If we accomplish covenant defeasance, the following provisions, among others, of the indentures and the debt securities would no longer apply:

 

    our promises previously described under “—Restrictive Covenants—Restrictions on Secured Debt” and “—Restrictive Covenants––Restrictions on Sales and Leasebacks;”

 

    the events of default relating to breach of covenants, described under “—Default and Related Matters—Events of Default—What Is an Event of Default?”; and

 

    any other covenants applicable in the series of debt securities described in the prospectus supplement.
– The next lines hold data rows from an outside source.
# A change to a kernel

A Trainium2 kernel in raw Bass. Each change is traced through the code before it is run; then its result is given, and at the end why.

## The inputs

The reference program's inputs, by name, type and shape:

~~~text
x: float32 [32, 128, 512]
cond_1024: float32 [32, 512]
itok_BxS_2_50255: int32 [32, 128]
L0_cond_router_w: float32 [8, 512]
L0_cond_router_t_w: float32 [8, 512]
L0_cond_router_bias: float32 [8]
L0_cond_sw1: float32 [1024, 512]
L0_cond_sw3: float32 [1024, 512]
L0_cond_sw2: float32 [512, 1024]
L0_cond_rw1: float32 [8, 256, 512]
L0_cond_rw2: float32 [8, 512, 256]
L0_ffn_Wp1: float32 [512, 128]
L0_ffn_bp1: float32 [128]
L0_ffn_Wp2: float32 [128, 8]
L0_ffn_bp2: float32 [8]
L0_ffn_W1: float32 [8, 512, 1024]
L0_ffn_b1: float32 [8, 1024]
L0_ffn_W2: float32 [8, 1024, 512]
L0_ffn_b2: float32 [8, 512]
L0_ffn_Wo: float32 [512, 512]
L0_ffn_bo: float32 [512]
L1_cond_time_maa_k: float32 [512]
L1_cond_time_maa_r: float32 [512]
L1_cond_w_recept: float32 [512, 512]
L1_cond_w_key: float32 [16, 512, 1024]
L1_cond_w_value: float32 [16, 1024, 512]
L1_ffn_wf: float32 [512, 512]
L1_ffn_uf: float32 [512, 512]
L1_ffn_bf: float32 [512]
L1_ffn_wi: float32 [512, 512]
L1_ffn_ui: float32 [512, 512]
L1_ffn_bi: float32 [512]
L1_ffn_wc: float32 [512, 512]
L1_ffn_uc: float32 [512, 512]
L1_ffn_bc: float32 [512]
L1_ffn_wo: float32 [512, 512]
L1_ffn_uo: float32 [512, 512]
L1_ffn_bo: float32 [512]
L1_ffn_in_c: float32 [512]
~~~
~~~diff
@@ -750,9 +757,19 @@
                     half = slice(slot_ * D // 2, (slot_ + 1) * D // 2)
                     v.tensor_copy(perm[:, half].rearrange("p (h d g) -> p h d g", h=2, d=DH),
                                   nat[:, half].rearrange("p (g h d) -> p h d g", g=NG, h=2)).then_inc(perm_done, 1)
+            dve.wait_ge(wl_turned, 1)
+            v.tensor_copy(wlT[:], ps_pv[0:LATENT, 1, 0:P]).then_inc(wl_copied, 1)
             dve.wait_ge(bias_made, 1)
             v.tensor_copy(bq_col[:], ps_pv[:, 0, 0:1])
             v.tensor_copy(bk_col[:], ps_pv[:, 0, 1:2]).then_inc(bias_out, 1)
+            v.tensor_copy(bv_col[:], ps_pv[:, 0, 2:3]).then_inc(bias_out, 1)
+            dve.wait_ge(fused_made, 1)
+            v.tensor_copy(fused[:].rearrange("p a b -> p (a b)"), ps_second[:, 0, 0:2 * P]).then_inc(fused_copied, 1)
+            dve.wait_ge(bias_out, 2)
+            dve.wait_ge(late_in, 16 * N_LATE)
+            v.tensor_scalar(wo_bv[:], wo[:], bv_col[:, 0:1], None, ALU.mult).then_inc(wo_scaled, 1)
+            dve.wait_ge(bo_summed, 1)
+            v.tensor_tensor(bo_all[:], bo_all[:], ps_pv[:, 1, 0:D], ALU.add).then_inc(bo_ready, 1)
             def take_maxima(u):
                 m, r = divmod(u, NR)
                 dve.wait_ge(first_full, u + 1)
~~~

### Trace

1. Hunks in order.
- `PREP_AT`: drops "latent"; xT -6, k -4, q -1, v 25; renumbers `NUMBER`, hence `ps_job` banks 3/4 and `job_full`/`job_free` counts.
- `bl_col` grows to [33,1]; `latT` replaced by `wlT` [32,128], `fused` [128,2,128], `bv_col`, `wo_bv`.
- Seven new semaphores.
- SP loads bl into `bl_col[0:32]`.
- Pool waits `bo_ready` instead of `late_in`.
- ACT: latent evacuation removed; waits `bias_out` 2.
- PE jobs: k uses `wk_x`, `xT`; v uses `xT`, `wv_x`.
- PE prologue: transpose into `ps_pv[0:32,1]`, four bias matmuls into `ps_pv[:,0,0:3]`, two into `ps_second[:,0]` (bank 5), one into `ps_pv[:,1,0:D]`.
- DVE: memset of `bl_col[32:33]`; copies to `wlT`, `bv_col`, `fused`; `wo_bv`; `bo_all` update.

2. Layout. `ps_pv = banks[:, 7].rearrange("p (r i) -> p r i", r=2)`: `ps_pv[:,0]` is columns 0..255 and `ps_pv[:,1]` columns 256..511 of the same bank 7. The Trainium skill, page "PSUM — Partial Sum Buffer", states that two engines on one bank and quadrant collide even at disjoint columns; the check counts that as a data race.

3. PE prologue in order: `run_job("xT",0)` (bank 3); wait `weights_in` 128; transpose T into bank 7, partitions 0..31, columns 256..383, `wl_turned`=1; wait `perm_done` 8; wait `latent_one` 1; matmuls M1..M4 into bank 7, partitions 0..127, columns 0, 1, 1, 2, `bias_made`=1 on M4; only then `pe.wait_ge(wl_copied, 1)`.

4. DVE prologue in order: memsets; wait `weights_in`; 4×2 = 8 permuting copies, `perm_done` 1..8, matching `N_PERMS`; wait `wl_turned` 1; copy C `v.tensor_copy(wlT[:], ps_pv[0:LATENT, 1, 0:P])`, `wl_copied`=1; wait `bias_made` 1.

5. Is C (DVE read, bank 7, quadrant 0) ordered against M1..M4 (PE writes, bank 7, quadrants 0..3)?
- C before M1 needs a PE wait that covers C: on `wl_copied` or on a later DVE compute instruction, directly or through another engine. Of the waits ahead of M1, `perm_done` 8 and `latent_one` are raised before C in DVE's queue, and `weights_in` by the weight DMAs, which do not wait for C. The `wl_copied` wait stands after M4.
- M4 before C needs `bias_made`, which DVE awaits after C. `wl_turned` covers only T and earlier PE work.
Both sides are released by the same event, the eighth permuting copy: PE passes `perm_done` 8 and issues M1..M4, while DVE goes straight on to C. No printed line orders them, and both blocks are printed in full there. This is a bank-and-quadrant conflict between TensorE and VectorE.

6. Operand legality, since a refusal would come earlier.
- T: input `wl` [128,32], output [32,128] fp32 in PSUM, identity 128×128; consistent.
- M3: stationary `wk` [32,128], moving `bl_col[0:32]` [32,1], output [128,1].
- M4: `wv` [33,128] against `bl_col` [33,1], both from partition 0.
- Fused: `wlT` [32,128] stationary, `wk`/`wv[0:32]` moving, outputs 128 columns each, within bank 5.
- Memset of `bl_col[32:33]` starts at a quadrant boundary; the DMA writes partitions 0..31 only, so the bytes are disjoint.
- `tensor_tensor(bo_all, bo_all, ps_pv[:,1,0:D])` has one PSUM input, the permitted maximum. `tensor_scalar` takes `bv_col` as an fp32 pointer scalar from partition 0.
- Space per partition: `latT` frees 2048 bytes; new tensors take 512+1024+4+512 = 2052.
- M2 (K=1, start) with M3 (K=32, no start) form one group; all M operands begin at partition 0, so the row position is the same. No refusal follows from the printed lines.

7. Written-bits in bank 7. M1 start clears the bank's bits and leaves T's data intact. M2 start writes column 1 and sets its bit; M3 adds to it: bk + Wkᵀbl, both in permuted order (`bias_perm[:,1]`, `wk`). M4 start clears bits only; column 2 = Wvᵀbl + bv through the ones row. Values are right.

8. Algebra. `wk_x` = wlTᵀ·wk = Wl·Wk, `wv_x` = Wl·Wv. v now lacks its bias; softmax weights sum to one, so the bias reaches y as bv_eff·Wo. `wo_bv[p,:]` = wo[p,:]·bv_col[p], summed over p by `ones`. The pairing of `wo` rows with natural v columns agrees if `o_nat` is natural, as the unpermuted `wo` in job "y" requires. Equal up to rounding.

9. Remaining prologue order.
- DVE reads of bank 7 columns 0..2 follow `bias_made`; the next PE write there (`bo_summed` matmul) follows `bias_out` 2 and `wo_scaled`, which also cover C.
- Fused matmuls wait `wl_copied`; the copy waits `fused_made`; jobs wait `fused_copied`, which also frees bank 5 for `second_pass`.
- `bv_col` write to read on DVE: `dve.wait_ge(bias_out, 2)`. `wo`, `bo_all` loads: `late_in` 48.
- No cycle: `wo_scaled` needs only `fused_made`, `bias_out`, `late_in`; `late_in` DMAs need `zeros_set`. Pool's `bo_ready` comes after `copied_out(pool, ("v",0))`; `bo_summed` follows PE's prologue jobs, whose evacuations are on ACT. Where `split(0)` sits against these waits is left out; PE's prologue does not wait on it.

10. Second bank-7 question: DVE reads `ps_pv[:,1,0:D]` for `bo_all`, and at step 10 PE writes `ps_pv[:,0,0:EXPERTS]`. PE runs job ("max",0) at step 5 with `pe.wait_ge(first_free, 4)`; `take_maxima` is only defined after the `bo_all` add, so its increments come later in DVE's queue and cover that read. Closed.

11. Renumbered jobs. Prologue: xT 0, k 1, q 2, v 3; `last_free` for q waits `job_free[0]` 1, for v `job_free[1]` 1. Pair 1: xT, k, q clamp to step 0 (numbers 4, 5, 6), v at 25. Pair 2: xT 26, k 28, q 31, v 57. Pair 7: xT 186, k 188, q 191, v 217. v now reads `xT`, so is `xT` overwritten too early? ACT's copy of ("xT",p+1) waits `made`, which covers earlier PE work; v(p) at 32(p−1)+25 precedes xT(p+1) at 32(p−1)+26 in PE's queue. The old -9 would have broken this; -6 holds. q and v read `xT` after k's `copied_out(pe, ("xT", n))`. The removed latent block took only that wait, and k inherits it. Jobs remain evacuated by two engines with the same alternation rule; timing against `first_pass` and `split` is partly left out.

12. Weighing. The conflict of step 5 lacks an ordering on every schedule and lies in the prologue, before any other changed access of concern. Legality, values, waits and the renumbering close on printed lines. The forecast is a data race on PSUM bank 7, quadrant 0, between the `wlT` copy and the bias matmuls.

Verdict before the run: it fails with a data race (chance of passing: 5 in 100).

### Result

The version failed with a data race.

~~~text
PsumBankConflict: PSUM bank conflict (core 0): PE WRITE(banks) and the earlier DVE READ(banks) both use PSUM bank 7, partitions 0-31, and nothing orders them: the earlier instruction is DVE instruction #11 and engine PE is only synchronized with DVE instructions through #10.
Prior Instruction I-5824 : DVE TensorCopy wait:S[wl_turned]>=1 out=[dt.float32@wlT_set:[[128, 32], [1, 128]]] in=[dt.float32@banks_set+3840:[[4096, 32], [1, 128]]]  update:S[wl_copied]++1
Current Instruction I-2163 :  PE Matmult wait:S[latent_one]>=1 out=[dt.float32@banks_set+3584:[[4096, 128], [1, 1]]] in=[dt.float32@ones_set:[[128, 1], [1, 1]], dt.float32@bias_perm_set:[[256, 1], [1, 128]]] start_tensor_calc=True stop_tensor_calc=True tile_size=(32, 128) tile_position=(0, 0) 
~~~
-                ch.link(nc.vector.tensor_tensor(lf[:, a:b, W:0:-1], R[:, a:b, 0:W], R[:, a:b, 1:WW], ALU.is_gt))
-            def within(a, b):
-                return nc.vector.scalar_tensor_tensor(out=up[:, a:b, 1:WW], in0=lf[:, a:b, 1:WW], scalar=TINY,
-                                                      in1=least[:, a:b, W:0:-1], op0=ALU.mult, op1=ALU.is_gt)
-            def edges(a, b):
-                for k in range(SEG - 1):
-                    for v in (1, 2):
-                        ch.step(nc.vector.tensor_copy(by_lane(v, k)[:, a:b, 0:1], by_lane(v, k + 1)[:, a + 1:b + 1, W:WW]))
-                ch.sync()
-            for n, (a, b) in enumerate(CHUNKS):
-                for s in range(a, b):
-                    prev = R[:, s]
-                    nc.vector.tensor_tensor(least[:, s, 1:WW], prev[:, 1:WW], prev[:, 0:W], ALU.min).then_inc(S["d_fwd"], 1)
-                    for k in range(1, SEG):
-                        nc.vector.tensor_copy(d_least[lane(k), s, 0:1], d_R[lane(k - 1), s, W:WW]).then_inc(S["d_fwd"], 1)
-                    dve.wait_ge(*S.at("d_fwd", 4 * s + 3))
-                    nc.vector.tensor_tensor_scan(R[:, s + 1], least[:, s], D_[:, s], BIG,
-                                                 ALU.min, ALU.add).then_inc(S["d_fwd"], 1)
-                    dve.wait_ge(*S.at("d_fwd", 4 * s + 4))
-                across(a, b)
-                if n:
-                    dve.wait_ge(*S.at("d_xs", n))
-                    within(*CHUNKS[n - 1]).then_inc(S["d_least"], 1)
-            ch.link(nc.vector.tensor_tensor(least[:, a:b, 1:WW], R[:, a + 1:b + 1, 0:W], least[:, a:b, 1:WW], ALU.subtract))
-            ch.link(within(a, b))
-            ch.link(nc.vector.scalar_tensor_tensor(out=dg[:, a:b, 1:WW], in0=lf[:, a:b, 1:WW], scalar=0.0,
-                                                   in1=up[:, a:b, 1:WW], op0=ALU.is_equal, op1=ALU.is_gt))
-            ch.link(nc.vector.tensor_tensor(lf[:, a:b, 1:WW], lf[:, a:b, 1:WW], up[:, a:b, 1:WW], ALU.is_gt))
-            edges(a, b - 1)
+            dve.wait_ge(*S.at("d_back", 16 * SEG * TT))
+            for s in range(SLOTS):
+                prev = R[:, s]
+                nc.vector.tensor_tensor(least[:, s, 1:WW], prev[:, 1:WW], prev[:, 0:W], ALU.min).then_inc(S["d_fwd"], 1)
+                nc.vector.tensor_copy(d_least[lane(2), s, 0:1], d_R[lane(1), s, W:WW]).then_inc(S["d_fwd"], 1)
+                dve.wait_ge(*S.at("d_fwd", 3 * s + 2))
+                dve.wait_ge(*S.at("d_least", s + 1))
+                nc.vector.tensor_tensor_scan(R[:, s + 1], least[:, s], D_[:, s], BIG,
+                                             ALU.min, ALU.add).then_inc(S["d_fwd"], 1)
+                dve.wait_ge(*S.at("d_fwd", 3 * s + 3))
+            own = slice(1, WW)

If we accomplish covenant defeasance, you could still look to us for repayment of the debt securities if there were a shortfall in the trust. In fact, if one of the remaining events of default occurs, such as our bankruptcy, and the debt securities become immediately due and payable, there may be a shortfall in the trust.

Redemption

Provisions relating to the redemption of debt securities, if any, will be set forth in the applicable prospectus supplement. Unless we state otherwise in the applicable prospectus supplement, we may redeem debt securities only upon notice mailed at least 30 but not more than 60 days before the date fixed for redemption. Unless we state otherwise in the applicable prospectus supplement, that notice may state that (1) the redemption will be conditional upon the trustee or paying agent receiving sufficient funds to pay the principal, premium and interest on the debt securities subject to redemption on the date fixed for redemption and (2) if the trustee or the paying agent does not receive those funds, the redemption notice will not apply, and we will not be required to redeem the debt securities subject to redemption.
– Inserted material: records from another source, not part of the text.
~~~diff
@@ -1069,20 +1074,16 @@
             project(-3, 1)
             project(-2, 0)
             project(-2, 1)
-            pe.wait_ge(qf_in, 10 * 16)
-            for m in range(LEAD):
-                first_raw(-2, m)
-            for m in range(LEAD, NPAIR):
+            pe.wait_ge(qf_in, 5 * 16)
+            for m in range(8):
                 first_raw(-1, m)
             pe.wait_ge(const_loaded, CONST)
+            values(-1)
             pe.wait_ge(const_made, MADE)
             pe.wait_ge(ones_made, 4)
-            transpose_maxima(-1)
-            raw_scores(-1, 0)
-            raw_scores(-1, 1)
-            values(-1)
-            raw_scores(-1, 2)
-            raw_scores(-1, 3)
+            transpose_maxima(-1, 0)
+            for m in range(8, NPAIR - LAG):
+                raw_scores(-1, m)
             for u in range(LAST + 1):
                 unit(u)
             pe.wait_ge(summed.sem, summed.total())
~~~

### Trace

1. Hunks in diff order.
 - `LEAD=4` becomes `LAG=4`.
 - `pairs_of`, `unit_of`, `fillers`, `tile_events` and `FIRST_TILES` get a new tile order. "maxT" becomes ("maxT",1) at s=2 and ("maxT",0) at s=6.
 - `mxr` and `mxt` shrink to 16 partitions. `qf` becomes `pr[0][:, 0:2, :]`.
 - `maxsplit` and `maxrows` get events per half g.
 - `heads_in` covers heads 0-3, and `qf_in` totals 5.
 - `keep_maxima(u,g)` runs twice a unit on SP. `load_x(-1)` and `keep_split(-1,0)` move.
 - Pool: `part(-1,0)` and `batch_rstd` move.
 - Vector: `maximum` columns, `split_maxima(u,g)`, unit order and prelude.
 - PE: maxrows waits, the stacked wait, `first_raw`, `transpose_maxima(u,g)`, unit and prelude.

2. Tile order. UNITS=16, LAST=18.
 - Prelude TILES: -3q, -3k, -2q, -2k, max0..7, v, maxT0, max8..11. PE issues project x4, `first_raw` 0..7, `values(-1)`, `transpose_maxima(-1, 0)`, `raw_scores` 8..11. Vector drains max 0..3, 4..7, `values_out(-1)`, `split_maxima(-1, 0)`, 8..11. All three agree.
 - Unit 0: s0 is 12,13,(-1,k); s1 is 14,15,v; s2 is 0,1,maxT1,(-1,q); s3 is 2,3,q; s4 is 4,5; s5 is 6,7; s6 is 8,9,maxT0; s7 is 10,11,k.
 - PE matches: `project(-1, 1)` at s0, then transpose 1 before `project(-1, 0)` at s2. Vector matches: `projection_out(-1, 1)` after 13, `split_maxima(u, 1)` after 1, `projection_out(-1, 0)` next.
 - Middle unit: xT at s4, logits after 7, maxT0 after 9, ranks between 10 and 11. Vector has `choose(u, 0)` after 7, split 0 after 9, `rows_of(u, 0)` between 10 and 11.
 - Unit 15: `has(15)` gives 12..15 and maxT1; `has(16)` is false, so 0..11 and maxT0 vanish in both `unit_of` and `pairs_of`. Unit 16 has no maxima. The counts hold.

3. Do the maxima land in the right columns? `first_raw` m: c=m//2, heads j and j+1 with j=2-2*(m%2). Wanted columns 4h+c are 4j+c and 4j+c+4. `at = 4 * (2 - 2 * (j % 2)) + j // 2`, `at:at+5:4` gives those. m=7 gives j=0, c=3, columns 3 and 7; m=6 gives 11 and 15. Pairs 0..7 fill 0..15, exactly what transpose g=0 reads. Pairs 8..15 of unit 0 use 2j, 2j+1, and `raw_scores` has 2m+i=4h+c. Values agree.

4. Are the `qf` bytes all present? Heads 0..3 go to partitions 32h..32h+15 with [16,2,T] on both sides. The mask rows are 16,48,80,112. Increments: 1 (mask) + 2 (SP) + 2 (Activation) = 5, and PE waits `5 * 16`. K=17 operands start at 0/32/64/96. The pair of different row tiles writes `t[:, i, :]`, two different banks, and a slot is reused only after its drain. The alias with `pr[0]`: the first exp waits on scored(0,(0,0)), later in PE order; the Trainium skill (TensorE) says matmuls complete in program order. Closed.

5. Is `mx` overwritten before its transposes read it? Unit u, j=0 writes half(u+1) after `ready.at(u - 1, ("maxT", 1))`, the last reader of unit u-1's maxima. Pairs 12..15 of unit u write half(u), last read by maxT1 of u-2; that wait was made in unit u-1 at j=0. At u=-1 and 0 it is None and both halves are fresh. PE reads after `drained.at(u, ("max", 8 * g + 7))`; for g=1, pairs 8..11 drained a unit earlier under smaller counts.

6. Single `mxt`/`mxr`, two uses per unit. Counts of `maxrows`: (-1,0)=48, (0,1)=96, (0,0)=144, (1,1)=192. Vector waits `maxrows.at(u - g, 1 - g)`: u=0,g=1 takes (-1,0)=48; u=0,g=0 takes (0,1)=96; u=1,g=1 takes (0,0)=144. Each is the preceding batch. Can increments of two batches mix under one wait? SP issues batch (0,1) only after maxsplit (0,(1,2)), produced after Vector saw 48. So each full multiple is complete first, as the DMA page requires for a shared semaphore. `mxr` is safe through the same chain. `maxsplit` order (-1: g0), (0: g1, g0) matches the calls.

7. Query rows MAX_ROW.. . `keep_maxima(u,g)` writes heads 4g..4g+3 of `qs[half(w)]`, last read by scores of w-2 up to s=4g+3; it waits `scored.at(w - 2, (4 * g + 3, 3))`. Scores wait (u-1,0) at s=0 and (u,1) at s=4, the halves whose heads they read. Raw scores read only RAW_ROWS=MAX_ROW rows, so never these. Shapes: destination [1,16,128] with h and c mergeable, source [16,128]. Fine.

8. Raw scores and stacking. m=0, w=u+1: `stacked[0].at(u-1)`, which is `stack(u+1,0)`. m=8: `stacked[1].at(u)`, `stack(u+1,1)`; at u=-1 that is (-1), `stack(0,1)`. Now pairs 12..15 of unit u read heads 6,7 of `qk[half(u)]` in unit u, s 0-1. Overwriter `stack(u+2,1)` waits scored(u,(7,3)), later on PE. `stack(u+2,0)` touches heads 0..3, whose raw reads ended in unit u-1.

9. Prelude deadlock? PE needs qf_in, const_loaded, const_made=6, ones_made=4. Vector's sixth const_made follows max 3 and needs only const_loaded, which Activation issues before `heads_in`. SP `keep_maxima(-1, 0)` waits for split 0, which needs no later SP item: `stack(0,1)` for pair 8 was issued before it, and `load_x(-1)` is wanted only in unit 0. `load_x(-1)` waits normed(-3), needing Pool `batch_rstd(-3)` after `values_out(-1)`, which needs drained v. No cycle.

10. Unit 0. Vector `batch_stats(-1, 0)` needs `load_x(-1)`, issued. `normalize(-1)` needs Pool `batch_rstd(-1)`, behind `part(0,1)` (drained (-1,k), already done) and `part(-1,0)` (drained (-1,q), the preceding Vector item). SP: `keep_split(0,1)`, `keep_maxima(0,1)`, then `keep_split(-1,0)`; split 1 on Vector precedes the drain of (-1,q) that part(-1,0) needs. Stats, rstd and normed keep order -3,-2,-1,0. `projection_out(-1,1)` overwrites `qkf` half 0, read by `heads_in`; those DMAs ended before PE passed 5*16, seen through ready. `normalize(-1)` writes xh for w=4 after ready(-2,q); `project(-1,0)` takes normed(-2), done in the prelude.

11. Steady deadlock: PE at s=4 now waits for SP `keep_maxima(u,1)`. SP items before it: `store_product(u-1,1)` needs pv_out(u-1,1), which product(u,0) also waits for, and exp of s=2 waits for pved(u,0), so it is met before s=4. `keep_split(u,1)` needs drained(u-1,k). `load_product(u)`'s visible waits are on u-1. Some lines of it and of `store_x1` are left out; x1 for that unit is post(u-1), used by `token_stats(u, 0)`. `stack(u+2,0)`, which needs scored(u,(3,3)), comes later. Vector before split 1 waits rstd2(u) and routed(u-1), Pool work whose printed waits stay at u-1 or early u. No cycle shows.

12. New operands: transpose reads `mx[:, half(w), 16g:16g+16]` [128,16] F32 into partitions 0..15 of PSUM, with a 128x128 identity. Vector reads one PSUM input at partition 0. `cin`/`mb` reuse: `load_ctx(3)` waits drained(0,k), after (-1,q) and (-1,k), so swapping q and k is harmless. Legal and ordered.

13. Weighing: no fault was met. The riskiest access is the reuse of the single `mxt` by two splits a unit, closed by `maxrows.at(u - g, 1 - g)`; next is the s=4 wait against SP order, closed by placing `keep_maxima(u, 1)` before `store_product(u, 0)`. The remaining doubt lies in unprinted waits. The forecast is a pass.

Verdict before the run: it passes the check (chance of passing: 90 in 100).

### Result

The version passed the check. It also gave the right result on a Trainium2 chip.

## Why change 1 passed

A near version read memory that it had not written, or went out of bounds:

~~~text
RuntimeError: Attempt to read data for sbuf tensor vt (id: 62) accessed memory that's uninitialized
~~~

If the debt securities of a particular series are redeemable and we redeem less than all of the debt securities of that series, we may block the transfer or exchange of debt securities during the period beginning 15 days before the day we mail the notice of redemption and ending on the day of that mailing, in order to freeze the list of holders to prepare the mailing. We may also refuse to register transfers or exchanges of debt securities selected for redemption, except that we will continue to permit transfers and exchanges of the unredeemed portion of any debt security being partially redeemed.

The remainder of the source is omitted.